Serve hot with naan, sheermal, or basmati rice.
4
Serving size: 1 serving
320cal
5gprotein
57gcarbs
7gfat
Ingredients
1.5 cup Basmati Rice (Long-grain is preferred)
3 cup Water (For cooking the rice)
2 tbsp Ghee (Can be substituted with a neutral oil)
1.5 tsp Cumin Seeds (Also known as Jeera)
1 Bay Leaf (Medium-sized)
1 inch Cinnamon Stick
3 Cloves
2 Green Cardamom Pods (Lightly crushed to release flavor)
1 tsp Salt (Adjust to taste)
2 tbsp Coriander Leaves (Finely chopped, for garnish)
Instructions
1
Prepare the Rice
Place the basmati rice in a fine-mesh sieve and rinse under cold running water until the water runs clear. This removes excess starch and prevents stickiness.
Transfer the rinsed rice to a bowl and cover with fresh water. Let it soak for 20-30 minutes.
After soaking, drain the rice completely using the sieve and set it aside.
2
Temper the Spices (Tadka)
Heat ghee in a medium-sized pot or a deep pan with a tight-fitting lid over medium heat.
Once the ghee is hot, add the cumin seeds. Allow them to sizzle and become fragrant, which should take about 30-45 seconds. Do not let them burn.
Add the bay leaf, cinnamon stick, cloves, and lightly crushed green cardamom pods. Sauté for another 30 seconds until the spices release their aroma.
3
Sauté and Cook the Rice
Add the drained rice to the pot with the tempered spices. Gently sauté for 1-2 minutes, stirring carefully to coat each grain with ghee without breaking them.
Pour in 3 cups of water and add the salt. Give it one gentle stir to combine everything.
Increase the heat to high and bring the water to a rolling boil.
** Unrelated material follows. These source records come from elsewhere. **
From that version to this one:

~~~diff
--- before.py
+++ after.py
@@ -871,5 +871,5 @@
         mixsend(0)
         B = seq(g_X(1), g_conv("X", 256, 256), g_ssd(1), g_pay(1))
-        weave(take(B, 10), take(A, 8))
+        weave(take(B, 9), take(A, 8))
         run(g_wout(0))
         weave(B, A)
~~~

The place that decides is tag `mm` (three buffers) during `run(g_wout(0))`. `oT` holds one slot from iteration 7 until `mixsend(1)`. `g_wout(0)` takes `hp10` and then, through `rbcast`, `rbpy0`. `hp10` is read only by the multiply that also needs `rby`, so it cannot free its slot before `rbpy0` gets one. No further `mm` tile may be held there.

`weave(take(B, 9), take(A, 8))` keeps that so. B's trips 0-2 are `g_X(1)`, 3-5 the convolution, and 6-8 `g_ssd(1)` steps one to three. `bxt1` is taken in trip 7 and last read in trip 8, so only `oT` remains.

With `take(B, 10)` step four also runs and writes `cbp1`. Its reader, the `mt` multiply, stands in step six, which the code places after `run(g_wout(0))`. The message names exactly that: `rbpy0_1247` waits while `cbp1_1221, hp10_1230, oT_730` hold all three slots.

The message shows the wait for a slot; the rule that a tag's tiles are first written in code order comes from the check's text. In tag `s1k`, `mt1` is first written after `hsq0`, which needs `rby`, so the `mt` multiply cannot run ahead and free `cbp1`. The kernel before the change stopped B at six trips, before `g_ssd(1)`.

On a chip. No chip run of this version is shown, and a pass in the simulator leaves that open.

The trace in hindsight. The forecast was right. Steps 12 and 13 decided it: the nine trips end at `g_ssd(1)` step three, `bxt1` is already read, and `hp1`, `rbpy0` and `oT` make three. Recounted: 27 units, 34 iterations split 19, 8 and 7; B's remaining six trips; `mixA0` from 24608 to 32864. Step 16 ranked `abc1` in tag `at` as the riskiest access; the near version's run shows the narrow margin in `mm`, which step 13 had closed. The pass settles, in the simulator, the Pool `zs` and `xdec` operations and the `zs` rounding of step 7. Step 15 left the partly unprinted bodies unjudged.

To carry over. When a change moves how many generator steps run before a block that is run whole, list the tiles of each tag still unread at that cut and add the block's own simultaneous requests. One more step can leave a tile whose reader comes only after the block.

Once boiling, immediately reduce the heat to the lowest setting. Cover the pot with the lid and let it simmer for 10-12 minutes, or until all the water has been absorbed.
Turn off the heat and let the rice rest, covered and undisturbed, for at least 5-10 minutes. This step is crucial for fluffy rice.
4
Garnish and Serve
After the resting period, open the lid. Use a fork to gently fluff the rice grains.
Garnish with freshly chopped coriander leaves.
Serve hot as a side dish with your favorite dal, curry, or raita.